[WORK TASK] Identify and pull out each line of the entries in which "zero" occurs.

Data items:
"""
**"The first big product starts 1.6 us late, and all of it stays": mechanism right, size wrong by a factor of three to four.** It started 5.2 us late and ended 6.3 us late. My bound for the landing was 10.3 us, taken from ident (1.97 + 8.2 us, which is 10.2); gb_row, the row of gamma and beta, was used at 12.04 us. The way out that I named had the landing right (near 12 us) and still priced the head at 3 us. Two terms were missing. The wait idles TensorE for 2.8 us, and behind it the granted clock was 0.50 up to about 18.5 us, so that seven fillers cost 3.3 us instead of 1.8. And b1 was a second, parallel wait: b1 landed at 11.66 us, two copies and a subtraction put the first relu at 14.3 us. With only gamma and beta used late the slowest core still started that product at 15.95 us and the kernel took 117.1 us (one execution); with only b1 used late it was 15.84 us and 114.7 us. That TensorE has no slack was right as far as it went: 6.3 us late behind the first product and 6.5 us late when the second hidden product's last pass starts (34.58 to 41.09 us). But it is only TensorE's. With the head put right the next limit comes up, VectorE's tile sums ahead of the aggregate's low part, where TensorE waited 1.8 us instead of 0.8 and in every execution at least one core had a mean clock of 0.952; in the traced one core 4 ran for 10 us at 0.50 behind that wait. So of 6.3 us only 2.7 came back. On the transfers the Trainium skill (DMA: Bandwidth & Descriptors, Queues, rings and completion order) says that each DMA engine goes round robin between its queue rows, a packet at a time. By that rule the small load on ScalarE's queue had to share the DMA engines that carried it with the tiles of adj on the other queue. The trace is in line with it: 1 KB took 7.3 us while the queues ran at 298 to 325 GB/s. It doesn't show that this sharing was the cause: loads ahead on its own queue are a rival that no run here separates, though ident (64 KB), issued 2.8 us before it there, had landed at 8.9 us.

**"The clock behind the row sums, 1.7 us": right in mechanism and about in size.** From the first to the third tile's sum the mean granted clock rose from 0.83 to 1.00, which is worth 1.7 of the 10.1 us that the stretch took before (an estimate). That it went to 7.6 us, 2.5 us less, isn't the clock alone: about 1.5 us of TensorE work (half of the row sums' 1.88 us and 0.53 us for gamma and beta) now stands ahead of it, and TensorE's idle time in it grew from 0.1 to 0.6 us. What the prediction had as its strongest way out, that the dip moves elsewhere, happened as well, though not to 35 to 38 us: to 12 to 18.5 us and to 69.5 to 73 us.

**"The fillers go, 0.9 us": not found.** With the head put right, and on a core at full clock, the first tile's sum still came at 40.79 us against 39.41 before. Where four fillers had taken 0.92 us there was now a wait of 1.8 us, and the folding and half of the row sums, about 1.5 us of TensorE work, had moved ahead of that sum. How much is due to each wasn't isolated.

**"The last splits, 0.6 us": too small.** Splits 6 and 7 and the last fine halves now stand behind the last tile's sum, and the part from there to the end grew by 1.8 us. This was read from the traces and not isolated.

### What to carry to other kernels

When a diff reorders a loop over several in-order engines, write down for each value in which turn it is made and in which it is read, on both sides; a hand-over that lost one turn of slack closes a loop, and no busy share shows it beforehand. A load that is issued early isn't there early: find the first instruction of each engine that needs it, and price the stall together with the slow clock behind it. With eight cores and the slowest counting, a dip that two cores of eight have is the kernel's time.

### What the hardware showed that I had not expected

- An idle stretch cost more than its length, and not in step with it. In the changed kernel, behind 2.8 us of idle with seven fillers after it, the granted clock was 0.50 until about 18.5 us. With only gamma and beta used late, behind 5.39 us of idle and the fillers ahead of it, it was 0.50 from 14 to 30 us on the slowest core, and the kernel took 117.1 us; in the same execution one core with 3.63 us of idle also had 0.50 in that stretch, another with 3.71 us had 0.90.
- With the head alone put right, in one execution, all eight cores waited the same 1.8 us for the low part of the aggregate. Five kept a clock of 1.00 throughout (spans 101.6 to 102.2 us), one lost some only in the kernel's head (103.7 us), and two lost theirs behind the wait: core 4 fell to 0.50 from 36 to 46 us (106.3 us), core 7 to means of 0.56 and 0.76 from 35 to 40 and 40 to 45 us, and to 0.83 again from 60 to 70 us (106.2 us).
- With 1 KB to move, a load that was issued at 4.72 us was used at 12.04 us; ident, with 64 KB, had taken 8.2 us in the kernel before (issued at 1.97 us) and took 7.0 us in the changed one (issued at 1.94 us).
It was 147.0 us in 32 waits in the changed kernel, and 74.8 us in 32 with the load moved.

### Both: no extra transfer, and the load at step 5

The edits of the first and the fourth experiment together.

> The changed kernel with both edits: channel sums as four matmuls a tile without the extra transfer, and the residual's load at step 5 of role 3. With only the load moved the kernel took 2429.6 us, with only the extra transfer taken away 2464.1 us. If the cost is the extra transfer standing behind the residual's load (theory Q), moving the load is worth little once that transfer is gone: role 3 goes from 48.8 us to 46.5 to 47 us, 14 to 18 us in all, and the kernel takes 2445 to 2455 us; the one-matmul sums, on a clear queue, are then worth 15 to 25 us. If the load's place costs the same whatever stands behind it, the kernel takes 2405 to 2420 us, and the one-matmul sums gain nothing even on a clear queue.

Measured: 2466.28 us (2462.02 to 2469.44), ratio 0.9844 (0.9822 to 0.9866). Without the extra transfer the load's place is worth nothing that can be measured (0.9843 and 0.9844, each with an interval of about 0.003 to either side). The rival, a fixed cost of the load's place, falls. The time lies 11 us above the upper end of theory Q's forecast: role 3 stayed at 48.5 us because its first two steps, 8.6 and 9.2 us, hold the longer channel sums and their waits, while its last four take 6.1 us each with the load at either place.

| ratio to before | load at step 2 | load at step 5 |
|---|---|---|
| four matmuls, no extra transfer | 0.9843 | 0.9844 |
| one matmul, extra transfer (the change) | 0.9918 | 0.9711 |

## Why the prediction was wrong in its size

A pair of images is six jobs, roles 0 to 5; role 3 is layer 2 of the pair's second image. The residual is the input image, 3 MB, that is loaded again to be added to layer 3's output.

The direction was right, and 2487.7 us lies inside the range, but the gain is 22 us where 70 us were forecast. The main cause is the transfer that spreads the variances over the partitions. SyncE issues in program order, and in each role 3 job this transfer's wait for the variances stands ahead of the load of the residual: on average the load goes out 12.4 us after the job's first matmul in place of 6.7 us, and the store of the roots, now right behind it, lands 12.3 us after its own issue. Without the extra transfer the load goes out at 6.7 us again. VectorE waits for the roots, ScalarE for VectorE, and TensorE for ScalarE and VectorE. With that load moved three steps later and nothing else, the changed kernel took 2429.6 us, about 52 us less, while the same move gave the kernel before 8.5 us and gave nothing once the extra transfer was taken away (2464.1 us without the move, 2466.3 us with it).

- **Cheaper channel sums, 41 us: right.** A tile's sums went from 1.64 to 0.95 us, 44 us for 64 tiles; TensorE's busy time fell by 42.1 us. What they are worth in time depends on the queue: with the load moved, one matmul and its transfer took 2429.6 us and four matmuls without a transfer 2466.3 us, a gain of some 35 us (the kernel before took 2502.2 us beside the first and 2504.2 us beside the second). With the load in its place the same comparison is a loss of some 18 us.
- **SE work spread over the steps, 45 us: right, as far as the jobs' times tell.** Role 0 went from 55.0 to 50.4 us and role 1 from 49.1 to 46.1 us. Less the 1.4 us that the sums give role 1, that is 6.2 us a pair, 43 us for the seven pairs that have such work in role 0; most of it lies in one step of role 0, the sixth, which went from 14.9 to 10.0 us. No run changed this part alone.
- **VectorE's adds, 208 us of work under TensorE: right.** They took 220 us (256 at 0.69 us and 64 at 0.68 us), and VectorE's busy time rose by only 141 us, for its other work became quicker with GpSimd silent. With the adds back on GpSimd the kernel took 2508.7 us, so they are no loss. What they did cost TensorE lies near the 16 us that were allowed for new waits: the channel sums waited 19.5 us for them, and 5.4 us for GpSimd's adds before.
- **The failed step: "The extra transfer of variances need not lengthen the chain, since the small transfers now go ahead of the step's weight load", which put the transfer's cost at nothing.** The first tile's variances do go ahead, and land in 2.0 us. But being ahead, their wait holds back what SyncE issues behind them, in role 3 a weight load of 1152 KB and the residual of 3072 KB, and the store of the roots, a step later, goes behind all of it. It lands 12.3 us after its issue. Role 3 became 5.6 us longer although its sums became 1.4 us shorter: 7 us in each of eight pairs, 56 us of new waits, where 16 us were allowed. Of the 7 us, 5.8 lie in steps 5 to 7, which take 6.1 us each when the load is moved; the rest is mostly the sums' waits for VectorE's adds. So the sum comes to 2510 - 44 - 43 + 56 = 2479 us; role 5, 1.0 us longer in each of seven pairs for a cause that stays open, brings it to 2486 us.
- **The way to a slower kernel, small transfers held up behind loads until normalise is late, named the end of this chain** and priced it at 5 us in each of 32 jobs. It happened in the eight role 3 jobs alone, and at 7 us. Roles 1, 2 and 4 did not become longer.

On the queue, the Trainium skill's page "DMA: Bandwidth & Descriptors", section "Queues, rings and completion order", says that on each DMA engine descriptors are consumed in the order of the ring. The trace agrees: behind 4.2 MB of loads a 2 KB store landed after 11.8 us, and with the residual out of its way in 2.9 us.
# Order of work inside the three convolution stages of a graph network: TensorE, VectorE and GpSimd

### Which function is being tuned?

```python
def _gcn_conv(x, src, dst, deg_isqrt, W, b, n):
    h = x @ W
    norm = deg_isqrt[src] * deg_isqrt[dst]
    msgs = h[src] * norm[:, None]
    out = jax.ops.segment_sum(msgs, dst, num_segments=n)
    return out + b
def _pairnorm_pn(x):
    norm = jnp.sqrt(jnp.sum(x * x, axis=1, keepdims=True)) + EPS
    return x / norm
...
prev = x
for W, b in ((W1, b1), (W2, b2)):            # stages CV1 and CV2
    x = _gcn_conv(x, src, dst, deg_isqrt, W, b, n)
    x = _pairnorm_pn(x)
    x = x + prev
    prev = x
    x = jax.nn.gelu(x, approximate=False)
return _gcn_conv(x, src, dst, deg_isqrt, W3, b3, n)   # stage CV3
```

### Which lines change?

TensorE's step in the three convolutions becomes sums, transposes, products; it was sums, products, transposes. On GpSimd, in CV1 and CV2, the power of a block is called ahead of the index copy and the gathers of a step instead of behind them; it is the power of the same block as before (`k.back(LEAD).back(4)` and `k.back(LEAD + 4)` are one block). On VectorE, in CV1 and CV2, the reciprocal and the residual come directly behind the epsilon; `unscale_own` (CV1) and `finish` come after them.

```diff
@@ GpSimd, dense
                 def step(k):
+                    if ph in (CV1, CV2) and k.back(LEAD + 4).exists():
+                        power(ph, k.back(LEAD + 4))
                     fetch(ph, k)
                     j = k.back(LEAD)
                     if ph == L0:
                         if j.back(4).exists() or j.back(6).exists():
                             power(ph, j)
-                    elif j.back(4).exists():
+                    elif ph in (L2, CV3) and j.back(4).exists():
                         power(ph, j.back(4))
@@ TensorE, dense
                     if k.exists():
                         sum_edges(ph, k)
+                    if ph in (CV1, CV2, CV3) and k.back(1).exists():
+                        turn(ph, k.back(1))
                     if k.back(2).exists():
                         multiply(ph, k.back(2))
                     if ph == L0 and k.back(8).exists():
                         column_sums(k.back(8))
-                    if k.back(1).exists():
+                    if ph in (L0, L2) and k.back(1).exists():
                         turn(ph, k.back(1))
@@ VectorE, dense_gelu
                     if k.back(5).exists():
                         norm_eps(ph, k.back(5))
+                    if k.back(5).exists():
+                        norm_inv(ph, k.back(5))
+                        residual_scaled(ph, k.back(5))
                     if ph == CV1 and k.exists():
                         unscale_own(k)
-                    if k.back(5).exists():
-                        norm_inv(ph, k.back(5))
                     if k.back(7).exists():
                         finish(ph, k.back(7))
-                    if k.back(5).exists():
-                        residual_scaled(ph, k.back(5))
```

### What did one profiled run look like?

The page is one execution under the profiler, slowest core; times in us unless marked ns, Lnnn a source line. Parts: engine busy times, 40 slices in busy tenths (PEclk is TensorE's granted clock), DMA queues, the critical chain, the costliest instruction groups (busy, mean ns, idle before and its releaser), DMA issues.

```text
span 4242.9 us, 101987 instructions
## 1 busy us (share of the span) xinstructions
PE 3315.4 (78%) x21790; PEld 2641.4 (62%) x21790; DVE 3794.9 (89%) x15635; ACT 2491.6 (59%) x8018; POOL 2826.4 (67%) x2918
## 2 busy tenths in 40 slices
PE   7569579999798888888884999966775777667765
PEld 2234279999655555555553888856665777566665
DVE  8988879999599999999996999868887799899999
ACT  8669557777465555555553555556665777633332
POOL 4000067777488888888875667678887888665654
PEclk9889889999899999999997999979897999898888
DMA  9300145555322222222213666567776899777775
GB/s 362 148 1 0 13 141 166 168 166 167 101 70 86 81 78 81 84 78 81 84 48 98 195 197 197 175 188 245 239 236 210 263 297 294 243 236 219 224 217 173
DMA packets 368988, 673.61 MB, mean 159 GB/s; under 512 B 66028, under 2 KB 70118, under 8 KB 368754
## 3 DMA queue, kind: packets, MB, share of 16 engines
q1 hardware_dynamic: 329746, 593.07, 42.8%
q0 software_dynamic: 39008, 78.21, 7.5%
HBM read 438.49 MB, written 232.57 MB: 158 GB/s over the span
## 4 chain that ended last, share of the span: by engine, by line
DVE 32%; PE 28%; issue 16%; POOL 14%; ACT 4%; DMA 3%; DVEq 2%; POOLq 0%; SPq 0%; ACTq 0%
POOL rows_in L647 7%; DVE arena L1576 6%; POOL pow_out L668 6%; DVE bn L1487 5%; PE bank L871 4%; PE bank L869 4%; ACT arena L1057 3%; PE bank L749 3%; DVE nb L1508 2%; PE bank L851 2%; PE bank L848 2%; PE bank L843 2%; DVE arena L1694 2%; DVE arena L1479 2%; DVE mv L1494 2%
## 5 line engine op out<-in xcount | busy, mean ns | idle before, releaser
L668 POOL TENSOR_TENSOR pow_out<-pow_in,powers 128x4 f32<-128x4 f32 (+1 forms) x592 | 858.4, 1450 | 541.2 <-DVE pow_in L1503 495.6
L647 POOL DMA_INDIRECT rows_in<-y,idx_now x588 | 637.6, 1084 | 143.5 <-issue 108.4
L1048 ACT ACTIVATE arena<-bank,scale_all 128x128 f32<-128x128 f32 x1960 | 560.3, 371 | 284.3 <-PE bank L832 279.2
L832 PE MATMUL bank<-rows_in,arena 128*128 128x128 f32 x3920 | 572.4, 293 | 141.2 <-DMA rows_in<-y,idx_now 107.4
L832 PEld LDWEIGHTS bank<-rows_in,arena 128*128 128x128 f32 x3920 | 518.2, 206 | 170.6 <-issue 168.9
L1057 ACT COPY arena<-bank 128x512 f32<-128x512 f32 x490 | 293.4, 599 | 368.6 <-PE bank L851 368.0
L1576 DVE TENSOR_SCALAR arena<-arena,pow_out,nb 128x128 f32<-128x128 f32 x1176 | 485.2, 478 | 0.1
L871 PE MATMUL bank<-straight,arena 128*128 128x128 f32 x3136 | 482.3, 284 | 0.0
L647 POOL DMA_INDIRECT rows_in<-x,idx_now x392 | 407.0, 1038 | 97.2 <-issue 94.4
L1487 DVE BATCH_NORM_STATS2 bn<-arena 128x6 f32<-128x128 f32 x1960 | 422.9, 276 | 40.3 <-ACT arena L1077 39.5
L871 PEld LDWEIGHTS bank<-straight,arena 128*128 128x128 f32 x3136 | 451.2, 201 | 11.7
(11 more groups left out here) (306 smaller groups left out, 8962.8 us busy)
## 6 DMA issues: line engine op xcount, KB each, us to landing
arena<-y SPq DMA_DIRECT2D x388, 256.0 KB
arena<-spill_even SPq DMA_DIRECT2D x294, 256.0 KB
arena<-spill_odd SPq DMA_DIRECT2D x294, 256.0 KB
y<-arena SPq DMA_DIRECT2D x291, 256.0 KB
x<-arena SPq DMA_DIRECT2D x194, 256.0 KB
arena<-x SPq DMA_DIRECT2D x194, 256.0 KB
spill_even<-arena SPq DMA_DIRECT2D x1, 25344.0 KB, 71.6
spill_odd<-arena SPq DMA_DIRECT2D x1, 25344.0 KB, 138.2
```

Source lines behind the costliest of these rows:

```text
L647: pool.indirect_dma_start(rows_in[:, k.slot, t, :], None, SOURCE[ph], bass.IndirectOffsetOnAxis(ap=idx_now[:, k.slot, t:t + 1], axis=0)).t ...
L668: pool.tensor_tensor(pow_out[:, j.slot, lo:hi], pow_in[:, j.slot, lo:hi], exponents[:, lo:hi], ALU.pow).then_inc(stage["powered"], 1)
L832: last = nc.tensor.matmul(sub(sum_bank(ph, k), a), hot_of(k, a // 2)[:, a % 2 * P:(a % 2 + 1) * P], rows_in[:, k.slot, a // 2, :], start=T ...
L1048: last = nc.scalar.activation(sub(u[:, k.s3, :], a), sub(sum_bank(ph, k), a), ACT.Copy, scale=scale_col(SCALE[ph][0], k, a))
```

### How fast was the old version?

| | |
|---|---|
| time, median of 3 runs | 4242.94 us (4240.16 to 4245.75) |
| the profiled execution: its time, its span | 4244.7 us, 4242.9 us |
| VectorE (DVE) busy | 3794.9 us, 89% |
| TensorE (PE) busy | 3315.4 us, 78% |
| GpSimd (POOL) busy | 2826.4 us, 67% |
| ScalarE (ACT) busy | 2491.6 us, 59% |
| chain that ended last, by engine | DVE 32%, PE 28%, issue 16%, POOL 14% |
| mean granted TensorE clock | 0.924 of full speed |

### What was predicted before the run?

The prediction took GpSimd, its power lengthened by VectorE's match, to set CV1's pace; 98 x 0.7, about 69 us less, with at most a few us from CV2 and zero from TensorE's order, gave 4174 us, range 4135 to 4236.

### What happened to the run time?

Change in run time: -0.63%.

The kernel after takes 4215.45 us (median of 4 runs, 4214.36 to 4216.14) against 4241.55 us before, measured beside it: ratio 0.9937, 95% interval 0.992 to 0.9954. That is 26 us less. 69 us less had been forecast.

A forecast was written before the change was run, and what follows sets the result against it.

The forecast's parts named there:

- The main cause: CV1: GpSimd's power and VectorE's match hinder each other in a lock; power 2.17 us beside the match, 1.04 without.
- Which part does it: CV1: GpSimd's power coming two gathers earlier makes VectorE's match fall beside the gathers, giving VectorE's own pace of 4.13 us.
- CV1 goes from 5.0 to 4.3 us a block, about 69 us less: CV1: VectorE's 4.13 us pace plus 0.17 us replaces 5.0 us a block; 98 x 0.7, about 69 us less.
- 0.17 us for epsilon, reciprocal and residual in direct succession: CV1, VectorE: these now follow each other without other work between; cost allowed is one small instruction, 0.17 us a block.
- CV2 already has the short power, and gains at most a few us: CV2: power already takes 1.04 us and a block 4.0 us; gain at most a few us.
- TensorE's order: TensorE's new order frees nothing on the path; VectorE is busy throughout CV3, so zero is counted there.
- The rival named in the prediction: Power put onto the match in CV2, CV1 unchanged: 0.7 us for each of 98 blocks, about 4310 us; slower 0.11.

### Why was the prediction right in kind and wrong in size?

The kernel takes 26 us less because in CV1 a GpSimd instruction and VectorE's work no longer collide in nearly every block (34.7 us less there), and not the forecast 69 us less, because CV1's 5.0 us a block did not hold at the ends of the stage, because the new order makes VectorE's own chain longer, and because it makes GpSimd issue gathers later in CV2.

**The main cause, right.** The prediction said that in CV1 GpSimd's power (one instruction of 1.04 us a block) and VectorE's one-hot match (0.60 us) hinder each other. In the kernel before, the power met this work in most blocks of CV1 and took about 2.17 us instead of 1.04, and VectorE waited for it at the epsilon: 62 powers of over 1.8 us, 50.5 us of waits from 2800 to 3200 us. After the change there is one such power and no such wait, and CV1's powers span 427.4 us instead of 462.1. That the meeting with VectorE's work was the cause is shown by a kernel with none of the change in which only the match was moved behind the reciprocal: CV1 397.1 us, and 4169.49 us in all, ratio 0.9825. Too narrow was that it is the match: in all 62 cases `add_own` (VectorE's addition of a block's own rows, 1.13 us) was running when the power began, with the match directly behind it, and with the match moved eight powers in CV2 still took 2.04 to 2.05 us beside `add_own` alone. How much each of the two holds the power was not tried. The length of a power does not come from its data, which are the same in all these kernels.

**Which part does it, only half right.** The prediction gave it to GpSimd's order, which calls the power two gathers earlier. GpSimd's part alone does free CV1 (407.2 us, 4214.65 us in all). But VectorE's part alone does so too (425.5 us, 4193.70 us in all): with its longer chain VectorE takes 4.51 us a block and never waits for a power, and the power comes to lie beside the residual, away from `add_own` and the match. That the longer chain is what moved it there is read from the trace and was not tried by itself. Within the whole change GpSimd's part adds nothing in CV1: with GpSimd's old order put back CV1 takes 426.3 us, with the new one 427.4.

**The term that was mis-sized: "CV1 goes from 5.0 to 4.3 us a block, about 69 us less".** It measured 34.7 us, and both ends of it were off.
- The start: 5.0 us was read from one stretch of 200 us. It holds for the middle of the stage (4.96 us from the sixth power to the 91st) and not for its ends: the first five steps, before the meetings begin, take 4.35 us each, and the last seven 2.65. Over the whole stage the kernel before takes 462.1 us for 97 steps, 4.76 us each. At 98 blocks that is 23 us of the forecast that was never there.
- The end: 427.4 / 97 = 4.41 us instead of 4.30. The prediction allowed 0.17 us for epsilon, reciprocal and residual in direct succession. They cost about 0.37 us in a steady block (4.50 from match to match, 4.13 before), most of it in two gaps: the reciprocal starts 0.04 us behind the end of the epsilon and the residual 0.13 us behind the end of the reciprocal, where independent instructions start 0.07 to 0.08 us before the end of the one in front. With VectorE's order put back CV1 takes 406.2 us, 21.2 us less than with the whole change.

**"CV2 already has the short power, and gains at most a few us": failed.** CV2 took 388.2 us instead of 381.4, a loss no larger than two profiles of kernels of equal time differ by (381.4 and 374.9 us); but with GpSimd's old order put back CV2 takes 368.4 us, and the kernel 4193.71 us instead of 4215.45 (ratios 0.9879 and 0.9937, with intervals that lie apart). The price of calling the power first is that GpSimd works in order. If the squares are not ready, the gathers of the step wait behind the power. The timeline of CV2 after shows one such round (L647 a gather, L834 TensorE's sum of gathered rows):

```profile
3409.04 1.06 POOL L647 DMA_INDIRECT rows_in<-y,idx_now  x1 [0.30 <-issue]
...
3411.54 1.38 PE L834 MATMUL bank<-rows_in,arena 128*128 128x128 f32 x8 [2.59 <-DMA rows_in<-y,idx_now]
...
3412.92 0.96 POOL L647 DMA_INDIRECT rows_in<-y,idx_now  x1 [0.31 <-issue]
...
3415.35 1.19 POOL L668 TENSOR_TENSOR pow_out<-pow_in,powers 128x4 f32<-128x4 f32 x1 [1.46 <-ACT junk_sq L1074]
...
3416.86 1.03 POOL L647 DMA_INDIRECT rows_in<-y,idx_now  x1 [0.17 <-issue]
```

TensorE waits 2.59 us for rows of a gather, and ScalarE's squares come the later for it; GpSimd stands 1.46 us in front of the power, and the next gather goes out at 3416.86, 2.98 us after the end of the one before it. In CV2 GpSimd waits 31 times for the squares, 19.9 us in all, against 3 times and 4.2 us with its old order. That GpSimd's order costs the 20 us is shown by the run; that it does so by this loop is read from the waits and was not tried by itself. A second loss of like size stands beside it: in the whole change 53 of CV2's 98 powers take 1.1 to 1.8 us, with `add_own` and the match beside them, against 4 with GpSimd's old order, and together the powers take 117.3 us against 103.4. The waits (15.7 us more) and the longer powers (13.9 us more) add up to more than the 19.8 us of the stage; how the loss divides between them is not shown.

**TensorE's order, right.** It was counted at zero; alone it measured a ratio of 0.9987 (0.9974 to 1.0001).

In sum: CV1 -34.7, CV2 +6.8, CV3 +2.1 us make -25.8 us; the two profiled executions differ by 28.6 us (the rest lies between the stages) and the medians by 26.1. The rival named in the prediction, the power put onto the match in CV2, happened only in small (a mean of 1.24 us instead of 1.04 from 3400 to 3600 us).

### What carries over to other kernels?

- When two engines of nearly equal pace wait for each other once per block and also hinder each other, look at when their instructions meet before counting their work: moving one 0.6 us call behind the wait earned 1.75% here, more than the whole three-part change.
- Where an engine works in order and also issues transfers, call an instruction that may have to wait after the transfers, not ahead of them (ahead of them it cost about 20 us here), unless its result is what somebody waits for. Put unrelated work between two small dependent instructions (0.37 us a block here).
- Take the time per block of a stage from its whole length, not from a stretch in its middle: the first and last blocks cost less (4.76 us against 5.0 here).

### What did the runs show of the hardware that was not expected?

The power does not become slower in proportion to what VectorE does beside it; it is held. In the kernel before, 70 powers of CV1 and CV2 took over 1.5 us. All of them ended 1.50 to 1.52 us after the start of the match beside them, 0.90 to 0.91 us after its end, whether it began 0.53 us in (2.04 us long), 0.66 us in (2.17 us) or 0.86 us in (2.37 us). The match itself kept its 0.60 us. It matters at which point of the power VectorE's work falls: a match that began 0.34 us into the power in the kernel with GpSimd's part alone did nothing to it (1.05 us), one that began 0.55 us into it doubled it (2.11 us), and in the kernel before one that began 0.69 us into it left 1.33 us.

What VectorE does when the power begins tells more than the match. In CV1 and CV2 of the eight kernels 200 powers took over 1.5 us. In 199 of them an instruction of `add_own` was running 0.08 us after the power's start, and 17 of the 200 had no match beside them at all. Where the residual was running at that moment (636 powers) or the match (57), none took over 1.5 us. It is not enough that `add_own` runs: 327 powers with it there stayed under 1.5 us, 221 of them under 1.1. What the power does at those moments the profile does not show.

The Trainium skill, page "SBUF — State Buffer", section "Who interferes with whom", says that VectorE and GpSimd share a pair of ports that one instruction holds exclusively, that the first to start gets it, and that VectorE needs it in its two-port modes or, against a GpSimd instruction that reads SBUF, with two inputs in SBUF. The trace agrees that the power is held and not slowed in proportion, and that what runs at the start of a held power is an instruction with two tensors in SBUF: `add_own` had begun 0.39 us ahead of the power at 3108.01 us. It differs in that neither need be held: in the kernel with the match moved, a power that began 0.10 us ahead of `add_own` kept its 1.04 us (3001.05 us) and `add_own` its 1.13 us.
"""
[TASK OUTPUT]
The prediction took GpSimd, its power lengthened by VectorE's match, to set CV1's pace; 98 x 0.7, about 69 us less, with at most a few us from CV2 and zero from TensorE's order, gave 4174 us, range 4135 to 4236.
- TensorE's order: TensorE's new order frees nothing on the path; VectorE is busy throughout CV3, so zero is counted there.
**TensorE's order, right.** It was counted at zero; alone it measured a ratio of 0.9987 (0.9974 to 1.0001).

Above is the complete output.